Work task ▸ Produce word for word the lines of the data below running from the one that has "in both orders." to the one that has "4. Can the moved", inclusive, and no others.
- - -
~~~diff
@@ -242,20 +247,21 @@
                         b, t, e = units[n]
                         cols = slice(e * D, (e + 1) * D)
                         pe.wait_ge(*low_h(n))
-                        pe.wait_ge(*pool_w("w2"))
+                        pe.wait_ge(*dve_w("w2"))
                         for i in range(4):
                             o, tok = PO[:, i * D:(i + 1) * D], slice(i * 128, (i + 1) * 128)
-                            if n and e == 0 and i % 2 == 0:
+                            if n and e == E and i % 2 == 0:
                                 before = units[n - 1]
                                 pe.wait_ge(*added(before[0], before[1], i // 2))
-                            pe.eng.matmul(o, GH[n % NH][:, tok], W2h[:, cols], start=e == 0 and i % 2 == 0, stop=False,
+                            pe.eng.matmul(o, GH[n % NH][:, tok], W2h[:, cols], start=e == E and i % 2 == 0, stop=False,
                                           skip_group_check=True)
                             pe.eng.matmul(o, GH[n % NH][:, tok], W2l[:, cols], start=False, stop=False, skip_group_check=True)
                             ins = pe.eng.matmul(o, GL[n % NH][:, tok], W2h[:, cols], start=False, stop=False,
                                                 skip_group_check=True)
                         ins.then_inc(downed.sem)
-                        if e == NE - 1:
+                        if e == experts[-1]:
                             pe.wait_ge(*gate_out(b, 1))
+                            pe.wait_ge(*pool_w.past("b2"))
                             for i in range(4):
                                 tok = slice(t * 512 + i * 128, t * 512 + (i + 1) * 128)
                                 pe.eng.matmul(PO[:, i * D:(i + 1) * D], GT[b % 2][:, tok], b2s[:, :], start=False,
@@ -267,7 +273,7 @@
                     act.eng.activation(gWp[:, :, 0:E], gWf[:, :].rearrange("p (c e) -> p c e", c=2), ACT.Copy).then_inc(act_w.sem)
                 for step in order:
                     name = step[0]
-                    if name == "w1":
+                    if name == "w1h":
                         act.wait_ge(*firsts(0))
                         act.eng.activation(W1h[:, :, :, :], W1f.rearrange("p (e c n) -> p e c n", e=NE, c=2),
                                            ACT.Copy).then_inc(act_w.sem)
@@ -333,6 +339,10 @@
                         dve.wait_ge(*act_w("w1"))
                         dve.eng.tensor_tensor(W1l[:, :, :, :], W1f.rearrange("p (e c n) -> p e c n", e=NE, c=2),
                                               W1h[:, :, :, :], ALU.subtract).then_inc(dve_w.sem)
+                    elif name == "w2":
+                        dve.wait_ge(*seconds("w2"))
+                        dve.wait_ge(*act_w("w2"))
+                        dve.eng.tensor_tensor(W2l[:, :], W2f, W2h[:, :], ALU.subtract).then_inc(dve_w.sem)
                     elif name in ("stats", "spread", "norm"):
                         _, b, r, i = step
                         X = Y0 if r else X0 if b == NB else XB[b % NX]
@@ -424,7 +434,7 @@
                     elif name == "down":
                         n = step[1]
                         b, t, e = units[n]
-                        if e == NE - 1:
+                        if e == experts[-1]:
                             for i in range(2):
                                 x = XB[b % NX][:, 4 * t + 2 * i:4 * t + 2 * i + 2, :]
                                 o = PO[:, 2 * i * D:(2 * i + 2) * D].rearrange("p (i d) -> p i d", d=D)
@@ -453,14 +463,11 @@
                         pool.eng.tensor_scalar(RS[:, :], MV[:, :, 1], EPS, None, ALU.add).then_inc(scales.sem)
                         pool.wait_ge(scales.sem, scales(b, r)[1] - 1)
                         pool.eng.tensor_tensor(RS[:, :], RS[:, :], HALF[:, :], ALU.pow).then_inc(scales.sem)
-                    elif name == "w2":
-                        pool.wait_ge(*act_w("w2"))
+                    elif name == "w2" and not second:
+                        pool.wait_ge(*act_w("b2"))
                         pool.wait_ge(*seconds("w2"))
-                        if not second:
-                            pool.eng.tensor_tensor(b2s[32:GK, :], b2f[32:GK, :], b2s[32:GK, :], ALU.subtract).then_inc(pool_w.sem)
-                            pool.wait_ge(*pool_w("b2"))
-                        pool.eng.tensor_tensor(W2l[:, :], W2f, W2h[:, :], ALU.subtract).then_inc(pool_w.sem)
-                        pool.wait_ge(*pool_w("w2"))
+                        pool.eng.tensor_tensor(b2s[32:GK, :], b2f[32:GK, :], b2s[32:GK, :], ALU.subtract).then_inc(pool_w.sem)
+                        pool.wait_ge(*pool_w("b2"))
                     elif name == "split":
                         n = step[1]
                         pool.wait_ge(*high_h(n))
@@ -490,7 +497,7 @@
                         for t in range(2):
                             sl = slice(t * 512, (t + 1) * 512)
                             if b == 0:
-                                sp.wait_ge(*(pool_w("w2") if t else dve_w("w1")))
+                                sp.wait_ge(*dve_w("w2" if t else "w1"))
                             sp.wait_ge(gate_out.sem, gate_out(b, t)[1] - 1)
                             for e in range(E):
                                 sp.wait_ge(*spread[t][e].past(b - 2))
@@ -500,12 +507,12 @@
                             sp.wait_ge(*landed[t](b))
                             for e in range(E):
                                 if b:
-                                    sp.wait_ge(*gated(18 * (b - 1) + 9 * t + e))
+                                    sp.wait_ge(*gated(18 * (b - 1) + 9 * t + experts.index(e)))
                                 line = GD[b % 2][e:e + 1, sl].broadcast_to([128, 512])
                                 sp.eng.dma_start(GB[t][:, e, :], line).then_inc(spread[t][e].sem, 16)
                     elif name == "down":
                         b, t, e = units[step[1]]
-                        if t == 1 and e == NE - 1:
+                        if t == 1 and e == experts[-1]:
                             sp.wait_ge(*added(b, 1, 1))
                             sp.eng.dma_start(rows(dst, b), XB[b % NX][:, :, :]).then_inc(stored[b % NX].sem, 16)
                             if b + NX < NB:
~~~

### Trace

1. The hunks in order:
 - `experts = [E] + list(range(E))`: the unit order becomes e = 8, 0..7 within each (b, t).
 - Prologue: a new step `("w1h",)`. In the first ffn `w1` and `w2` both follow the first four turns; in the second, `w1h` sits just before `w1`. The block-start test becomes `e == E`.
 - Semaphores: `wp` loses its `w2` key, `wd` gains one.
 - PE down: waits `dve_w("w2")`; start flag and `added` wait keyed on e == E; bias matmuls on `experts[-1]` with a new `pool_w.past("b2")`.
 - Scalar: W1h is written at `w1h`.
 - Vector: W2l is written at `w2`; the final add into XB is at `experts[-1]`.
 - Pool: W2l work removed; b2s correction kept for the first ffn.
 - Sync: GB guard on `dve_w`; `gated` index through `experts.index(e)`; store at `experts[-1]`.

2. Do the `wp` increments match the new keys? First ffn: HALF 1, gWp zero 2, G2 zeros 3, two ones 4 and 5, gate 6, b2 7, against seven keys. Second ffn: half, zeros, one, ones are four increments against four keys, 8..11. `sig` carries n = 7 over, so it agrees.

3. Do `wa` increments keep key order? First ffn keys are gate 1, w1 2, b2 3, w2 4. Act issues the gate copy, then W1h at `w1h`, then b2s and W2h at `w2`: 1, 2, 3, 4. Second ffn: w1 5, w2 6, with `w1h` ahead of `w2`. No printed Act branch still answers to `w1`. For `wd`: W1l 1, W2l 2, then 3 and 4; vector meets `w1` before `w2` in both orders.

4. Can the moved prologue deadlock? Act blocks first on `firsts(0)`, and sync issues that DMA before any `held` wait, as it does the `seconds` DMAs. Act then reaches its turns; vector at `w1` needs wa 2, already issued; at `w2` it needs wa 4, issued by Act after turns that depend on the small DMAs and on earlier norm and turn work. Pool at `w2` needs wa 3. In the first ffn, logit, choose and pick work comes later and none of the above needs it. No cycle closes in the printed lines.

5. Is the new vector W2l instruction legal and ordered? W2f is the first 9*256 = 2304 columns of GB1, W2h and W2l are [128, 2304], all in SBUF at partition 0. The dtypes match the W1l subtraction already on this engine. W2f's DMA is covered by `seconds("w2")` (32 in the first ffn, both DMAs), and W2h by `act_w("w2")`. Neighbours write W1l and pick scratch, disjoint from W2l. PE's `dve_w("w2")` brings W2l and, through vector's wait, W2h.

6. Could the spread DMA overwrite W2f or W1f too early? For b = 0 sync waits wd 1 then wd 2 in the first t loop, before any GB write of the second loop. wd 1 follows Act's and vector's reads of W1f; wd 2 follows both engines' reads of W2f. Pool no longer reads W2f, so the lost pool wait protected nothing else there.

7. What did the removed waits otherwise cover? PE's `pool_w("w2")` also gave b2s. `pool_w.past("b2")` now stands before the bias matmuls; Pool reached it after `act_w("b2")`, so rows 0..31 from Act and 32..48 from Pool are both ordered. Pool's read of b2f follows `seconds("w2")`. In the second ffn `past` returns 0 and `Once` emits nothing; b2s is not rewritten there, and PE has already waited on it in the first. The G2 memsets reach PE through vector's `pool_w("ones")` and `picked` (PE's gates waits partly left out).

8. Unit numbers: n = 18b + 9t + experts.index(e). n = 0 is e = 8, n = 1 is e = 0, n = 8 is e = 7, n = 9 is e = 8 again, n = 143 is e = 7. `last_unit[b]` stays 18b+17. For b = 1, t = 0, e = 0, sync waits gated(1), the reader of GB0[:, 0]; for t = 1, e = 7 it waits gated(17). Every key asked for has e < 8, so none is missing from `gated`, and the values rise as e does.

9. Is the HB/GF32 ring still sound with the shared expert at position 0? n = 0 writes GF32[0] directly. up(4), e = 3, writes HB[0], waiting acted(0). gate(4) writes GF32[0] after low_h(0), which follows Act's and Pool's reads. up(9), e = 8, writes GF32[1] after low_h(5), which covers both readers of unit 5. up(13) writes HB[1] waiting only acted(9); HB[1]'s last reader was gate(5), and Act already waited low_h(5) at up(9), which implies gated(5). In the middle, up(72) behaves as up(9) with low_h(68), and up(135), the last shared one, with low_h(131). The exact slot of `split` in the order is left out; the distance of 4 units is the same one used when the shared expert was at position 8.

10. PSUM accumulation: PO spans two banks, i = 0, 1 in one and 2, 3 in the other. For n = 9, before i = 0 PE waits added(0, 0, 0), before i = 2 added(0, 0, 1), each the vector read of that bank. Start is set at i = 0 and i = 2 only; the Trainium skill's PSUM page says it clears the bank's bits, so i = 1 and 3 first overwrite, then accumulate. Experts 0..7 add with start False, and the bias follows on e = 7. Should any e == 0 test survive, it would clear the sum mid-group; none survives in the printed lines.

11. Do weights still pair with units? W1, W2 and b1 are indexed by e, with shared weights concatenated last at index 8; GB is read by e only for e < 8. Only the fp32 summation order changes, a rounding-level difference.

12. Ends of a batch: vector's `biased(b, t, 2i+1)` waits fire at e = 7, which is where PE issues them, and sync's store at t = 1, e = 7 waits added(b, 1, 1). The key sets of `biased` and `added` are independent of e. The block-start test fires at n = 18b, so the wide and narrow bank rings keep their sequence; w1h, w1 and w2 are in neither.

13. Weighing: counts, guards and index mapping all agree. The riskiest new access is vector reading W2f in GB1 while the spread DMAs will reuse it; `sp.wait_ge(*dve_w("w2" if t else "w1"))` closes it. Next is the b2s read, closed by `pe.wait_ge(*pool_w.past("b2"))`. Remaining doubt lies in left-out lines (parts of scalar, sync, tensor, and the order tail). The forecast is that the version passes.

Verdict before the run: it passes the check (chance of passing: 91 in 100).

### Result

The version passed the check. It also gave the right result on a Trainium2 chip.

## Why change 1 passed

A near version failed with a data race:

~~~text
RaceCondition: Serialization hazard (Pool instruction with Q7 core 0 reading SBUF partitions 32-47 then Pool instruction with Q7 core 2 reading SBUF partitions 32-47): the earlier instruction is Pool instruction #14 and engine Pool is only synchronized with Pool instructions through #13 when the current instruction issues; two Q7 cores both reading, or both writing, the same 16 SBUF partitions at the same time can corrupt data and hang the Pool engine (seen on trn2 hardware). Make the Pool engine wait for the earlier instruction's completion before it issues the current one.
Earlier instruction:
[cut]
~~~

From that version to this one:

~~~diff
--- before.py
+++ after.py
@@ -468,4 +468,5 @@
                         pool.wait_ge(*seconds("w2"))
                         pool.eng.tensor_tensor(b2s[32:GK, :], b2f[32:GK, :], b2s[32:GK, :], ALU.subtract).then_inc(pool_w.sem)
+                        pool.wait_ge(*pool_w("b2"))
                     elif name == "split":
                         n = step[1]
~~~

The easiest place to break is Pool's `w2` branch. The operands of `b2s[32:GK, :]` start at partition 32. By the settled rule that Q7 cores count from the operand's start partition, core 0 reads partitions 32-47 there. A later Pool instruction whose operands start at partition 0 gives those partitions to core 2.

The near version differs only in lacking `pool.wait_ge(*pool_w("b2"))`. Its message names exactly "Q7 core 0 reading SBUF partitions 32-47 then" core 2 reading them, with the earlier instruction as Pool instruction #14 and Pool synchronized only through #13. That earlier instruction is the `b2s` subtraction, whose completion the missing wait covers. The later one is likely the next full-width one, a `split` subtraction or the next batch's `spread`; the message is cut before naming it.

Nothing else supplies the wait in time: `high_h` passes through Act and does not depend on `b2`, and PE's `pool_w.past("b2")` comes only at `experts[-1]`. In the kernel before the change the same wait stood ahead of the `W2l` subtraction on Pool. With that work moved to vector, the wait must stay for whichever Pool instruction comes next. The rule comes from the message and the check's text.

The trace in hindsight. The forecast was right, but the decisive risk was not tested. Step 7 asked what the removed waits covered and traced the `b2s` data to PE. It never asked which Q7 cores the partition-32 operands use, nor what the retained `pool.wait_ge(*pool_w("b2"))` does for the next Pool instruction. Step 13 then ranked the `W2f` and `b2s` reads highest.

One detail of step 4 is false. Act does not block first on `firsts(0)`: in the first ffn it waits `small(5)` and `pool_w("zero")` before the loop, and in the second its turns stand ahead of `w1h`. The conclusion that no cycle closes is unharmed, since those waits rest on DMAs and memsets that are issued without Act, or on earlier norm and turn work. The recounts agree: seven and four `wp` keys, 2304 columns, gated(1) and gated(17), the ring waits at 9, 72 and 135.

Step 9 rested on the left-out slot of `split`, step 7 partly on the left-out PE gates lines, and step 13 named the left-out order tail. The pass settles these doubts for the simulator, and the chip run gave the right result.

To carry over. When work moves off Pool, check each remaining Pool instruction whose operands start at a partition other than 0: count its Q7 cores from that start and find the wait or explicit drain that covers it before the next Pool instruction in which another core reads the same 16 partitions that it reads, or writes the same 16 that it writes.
- - -
Task response ▸
3. Do `wa` increments keep key order? First ffn keys are gate 1, w1 2, b2 3, w2 4. Act issues the gate copy, then W1h at `w1h`, then b2s and W2h at `w2`: 1, 2, 3, 4. Second ffn: w1 5, w2 6, with `w1h` ahead of `w2`. No printed Act branch still answers to `w1`. For `wd`: W1l 1, W2l 2, then 3 and 4; vector meets `w1` before `w2` in both orders.

4. Can the moved prologue deadlock? Act blocks first on `firsts(0)`, and sync issues that DMA before any `held` wait, as it does the `seconds` DMAs. Act then reaches its turns; vector at `w1` needs wa 2, already issued; at `w2` it needs wa 4, issued by Act after turns that depend on the small DMAs and on earlier norm and turn work. Pool at `w2` needs wa 3. In the first ffn, logit, choose and pick work comes later and none of the above needs it. No cycle closes in the printed lines.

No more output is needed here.